Для непосвященных это выглядело как исключительная милость царя к князю.
Прошло всего два года с начала его службы, а он уже был фактически вице-директором департамента с немалым жалованьем, председателем комитета, редактором «Коммерческой газеты» и камергером.
Конечно, с головокружительной карьерой Блудова или Уварова не сравнить, но все же совсем недурно…
«Очень радуются назначению Вяземского, — сообщал Александр Булгаков брату. — У него прекрасная душа и способности, и когда останет от шайки либеральной, которая делается и жалка и смешна даже во Франции, да примется за службу, как должно, то, верно, пойдет в гору, будет полезен и себе и семейству своему». И еще: «Сперва говорили все о Вяземском как о ветренике, занимающемся только обедами, стихами и женщинами, а теперь славят его государственным человеком». Реакция Жуковского была иной: «Он вице-директор департамента торговли. Смех да и только! Славно употребляют у нас людей»…
Определенную роль в повышении князя сыграла его жена, хлопотавшая за него перед Канкриным через Екатерину Федоровну Муравьеву. Конечно, об этом ее князь не просил, и когда узнал об инициативе супруги, закатил ей настоящий скандал на бумаге (письмо от 3 сентября). Но проницательный князь прекрасно понимал, что одних простодушных хлопот Веры Федоровны, искренне старавшейся помочь карьерному росту мужа, было явно мало для такого стремительного рывка наверх. Просьба Веры Федоровны была поводом, внутренний расчет и смысл этих внезапных возвышений был другим — и именно оттого 3 сентября Вяземский впал в невиданную для него ярость, отразившуюся в письме…

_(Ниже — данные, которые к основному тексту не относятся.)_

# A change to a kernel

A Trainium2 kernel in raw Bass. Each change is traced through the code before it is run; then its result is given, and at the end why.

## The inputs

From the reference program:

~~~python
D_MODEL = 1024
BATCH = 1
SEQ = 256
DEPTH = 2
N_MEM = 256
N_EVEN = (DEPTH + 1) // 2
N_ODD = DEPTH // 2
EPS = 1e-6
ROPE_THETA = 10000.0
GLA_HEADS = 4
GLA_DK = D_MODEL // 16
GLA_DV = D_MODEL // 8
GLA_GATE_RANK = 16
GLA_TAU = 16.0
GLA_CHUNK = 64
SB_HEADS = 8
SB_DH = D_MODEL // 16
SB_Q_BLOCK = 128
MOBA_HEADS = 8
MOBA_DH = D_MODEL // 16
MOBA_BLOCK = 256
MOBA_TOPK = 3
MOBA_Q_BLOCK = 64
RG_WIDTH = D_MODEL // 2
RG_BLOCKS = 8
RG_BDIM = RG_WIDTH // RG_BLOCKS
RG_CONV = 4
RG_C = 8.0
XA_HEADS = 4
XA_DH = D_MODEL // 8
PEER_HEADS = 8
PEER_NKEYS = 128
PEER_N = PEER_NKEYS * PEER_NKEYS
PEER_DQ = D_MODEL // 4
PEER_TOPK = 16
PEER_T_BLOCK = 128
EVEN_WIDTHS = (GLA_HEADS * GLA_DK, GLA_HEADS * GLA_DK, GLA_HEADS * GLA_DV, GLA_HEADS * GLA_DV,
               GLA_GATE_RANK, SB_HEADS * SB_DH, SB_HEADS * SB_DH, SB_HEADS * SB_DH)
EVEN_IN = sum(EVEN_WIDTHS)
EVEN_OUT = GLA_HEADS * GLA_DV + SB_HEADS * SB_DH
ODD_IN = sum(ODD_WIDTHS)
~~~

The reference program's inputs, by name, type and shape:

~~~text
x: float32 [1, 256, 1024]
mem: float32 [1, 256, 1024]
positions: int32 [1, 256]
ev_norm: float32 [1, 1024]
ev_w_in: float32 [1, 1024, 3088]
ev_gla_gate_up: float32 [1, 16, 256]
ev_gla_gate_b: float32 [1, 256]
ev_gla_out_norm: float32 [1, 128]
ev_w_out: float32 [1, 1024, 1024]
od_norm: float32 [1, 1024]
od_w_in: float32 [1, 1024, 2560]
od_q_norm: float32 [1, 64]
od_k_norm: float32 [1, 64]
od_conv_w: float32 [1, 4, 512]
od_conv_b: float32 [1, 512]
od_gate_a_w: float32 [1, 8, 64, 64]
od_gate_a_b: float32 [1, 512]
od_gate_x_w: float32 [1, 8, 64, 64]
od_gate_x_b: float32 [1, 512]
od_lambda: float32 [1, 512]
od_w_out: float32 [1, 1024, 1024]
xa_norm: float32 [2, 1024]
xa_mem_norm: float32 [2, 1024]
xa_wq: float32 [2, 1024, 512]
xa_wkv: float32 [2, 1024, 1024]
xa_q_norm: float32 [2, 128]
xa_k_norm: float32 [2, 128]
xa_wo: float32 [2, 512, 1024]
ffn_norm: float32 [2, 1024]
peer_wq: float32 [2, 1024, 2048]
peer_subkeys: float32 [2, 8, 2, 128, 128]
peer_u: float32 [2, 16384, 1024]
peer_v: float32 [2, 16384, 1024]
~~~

Новые должности князя должны были уверить общественное мнение в том, что Вяземский примирился с властью. Что его призвание теперь — не стихи, не смелые мысли, а мундир Министерства финансов. Что он добросовестно трудится на скромном поприще, «распространяя здравые мысли» и способствуя «осуществлению видов правительства, желающего добра и только добра».

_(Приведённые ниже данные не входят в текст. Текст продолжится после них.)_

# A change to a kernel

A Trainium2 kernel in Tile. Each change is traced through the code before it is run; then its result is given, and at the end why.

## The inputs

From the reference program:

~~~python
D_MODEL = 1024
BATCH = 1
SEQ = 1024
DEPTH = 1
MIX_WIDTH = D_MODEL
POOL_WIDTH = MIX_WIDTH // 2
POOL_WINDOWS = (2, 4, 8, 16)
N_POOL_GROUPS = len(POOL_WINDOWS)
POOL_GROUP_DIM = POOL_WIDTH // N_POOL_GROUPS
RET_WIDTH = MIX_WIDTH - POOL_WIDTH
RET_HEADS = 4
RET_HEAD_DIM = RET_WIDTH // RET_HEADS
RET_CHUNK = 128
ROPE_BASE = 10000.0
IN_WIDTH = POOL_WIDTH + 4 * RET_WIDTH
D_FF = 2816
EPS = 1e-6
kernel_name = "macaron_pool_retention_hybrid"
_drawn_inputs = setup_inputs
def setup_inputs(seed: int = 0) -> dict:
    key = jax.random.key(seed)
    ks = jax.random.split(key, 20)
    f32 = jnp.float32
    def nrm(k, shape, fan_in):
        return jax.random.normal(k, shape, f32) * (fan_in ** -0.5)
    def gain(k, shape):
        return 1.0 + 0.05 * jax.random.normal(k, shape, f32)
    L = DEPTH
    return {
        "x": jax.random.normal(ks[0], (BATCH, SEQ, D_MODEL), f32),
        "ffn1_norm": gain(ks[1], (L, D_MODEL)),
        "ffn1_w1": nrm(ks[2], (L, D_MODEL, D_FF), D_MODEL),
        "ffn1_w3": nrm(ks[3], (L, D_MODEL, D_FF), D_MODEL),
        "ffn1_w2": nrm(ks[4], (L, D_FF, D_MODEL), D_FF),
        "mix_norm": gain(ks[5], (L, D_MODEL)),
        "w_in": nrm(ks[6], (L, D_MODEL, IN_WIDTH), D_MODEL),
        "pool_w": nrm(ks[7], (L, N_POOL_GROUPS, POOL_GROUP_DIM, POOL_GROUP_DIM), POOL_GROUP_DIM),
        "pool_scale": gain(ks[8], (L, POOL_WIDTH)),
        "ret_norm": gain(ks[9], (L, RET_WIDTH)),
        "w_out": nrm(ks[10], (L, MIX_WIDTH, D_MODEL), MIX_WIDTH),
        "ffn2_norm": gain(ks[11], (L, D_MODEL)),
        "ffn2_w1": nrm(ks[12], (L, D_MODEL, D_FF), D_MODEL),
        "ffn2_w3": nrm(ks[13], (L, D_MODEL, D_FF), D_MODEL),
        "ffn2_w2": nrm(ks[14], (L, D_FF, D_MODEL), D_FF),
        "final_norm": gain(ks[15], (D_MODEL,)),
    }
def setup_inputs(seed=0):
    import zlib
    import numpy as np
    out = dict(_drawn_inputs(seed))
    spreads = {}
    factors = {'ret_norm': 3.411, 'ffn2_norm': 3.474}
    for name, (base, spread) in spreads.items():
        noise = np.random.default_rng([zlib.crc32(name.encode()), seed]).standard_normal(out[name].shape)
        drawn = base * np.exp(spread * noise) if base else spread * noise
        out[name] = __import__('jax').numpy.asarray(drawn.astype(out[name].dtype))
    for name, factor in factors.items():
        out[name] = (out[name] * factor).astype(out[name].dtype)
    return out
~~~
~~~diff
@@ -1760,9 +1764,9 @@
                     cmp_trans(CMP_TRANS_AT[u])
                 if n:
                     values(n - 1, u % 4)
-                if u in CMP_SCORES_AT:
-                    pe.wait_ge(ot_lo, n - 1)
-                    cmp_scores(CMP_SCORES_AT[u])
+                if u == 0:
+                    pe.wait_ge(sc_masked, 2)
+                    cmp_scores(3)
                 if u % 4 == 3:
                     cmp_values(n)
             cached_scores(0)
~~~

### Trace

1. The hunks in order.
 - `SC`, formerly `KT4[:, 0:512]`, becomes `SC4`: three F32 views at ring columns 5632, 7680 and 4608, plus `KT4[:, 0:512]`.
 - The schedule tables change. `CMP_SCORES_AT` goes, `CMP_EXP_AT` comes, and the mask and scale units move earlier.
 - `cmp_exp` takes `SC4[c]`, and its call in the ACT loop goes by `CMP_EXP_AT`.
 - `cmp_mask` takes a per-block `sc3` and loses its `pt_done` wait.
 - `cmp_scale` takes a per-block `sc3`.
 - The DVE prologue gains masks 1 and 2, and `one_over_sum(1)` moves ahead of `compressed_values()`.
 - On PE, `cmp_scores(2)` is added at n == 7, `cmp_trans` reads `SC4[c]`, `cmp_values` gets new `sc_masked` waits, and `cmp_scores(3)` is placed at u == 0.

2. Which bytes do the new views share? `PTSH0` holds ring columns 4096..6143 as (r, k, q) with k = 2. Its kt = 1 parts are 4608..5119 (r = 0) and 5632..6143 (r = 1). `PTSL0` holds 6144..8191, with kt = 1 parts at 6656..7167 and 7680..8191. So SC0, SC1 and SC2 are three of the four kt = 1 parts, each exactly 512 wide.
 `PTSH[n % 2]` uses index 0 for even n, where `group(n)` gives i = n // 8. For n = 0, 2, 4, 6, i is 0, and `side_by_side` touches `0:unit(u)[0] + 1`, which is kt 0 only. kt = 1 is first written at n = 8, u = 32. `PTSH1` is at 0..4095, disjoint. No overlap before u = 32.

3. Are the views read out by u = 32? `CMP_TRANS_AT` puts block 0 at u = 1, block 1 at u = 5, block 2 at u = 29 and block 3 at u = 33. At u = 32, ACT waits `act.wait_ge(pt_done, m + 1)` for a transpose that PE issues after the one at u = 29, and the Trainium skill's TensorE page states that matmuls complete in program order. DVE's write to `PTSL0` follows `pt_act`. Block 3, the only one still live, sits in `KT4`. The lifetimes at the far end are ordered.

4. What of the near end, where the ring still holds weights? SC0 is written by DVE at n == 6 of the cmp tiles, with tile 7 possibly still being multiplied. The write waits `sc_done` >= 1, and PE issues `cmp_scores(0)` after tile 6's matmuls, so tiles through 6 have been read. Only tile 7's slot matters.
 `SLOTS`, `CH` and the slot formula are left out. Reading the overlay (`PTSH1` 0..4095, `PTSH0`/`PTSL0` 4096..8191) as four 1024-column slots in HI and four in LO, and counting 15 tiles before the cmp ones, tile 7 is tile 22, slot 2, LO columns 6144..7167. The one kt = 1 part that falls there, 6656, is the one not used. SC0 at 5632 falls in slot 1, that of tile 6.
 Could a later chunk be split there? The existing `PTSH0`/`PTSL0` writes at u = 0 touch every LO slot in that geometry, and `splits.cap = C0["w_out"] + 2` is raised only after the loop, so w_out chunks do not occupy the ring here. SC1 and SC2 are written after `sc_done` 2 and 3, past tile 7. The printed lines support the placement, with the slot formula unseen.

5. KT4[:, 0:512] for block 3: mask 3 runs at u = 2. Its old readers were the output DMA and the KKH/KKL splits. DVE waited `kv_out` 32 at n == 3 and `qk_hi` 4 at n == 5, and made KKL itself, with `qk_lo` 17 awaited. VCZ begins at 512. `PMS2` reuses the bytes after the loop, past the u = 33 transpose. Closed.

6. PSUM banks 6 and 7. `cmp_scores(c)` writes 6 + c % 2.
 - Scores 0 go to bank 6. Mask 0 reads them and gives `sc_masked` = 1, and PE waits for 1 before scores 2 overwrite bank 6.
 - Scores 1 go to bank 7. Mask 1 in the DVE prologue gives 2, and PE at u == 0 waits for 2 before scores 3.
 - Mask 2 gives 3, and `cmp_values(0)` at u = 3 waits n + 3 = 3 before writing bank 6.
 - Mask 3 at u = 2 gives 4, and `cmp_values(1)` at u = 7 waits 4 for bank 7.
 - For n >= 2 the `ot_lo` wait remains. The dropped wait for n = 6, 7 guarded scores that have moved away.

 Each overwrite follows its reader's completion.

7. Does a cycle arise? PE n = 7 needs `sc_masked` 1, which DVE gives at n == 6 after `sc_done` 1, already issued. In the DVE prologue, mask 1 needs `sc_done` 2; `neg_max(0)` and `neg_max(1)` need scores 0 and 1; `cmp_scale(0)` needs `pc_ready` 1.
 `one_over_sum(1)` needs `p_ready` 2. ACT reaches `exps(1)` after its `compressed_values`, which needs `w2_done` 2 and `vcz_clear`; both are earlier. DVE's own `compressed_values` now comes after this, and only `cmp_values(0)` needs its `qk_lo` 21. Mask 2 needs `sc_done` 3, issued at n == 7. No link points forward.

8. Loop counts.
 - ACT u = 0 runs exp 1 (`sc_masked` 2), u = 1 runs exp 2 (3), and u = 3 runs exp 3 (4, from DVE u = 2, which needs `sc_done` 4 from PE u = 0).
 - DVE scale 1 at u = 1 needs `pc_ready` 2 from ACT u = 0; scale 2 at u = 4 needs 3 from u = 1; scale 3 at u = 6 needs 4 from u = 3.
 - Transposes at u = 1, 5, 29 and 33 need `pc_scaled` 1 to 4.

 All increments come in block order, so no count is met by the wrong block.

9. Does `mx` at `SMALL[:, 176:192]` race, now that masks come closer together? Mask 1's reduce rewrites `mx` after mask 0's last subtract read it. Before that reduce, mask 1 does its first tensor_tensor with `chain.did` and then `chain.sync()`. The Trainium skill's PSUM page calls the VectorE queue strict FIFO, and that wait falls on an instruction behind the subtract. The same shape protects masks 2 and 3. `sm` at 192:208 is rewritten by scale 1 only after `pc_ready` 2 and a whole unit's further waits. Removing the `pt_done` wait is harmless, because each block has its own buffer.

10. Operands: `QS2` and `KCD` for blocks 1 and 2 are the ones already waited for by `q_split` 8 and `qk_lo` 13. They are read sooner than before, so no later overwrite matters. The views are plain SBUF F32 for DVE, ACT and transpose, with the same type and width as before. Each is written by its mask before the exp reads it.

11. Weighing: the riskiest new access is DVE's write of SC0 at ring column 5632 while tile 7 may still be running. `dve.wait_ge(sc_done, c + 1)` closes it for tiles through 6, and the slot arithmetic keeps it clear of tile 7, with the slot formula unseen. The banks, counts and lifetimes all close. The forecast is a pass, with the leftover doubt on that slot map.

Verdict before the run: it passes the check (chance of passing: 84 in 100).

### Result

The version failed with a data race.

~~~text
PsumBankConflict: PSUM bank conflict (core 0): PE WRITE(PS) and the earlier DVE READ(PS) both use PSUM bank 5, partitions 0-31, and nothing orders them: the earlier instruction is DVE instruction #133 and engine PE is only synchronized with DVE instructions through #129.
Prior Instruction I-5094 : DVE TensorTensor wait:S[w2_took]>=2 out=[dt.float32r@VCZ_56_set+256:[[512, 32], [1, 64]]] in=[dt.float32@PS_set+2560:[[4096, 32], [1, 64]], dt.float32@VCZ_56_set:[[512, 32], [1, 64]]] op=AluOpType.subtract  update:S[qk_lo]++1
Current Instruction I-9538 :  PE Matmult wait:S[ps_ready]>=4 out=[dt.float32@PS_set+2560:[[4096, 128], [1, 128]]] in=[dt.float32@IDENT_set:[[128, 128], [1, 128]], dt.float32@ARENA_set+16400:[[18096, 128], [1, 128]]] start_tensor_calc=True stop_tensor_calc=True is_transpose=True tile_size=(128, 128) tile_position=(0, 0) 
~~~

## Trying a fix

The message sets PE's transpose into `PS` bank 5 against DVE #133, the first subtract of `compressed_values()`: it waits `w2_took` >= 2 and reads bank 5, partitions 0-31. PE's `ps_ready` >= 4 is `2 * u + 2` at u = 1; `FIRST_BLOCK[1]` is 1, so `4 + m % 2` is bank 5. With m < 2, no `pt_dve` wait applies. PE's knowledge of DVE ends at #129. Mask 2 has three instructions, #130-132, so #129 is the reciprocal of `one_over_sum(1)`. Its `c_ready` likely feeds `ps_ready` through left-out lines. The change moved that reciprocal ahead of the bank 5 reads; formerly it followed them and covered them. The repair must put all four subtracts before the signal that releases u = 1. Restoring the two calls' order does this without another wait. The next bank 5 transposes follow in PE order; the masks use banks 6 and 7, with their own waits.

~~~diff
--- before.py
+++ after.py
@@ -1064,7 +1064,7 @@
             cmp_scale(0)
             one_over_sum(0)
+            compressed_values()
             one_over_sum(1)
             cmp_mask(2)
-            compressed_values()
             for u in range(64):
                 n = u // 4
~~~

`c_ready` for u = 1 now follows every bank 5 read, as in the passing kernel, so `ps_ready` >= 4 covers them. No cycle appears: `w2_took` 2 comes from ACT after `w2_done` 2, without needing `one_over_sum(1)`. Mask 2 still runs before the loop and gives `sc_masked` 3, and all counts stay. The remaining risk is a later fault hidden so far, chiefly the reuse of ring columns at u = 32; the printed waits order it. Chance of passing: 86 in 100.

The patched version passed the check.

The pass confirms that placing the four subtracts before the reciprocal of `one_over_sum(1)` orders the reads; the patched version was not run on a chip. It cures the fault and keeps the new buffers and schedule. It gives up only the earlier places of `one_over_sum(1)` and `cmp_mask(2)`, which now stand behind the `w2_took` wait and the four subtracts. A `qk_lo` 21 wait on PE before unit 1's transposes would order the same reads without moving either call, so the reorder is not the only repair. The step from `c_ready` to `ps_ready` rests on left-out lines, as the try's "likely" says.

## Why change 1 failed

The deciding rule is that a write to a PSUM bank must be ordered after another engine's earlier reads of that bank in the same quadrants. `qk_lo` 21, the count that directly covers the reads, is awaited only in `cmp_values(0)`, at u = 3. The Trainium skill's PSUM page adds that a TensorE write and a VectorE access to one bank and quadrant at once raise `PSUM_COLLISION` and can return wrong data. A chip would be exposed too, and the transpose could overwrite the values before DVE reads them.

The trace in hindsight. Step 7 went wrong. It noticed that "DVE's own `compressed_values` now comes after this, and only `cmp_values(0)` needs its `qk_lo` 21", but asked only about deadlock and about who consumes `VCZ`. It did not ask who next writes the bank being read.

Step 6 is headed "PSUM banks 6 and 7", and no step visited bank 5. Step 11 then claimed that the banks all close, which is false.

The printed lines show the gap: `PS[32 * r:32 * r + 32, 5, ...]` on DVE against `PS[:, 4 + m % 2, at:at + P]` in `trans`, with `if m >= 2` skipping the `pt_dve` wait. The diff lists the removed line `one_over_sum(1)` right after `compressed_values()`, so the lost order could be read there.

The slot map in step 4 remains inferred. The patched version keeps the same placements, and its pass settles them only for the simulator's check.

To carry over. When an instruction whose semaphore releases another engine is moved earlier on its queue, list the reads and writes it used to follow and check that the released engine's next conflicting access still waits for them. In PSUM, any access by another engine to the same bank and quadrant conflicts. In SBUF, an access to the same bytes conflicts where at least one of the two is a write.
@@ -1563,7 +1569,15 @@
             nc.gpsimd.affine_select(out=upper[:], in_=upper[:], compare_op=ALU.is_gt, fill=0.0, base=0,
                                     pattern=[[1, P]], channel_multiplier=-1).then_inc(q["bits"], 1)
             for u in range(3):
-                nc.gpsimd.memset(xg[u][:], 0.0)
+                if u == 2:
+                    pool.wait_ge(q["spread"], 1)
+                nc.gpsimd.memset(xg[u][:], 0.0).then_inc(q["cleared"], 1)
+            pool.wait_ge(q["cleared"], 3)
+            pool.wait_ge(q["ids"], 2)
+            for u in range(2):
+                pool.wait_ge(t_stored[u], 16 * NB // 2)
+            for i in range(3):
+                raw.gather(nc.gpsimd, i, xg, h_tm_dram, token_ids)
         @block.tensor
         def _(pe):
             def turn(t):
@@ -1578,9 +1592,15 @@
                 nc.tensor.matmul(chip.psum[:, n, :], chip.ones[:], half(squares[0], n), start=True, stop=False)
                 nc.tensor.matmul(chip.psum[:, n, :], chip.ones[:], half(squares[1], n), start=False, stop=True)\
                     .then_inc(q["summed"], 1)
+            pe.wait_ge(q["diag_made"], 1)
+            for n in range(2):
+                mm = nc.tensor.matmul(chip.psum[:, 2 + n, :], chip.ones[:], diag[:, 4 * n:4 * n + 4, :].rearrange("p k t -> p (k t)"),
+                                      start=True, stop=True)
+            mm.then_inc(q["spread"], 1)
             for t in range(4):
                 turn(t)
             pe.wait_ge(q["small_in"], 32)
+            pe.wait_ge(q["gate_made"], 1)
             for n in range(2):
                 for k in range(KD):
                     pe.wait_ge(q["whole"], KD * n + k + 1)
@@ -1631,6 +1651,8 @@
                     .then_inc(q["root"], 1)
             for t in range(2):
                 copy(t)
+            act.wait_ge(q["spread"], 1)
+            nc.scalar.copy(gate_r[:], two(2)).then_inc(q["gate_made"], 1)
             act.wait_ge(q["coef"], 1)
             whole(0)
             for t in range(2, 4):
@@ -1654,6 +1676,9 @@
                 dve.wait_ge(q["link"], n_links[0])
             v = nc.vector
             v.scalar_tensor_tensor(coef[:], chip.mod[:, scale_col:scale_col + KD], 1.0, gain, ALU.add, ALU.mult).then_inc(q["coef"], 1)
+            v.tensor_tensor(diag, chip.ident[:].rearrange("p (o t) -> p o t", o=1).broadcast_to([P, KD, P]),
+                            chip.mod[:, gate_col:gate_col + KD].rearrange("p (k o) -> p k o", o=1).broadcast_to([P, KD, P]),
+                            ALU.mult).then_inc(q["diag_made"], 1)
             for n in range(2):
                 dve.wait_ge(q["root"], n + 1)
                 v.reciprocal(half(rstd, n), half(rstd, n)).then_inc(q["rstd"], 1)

Волна этой пропаганды была столь мощной, что в перерождение Вяземского поверили даже многие его друзья. Денис Давыдов, например, писал ему: «Я глазам своим не мог поверить. Как? Вяземский без классической своей улыбки? Вяземский без вдохновения, без чувств, без гармоний стихов, а холодный и расчисляющий государственные приходы и расходы? О времена! Я отсюда вижу тебя выбирающимся из этого океана вещественности, глотающим ее, захлебывающимся ею и протягивающим руки к какой-нибудь спасительной веточке, — но не тут-то было! Вместо рифмы попадается тебе в руки «+» или «—», — вместо коренного русского выражения — извлеченный кубический корень и вместо начальной буквы имени твоей красавицы — неизвестные x и y… Батюшки мои, он тонет! Запрягайте повозку, я скачу спасать его с бутылкою шампанского в руках!.. Караул! Вяземского топят! Его топят Канкрин и Бибиков! Они тянут его ко дну вещественности, как две гири государственных доходов. Бедный поэт!»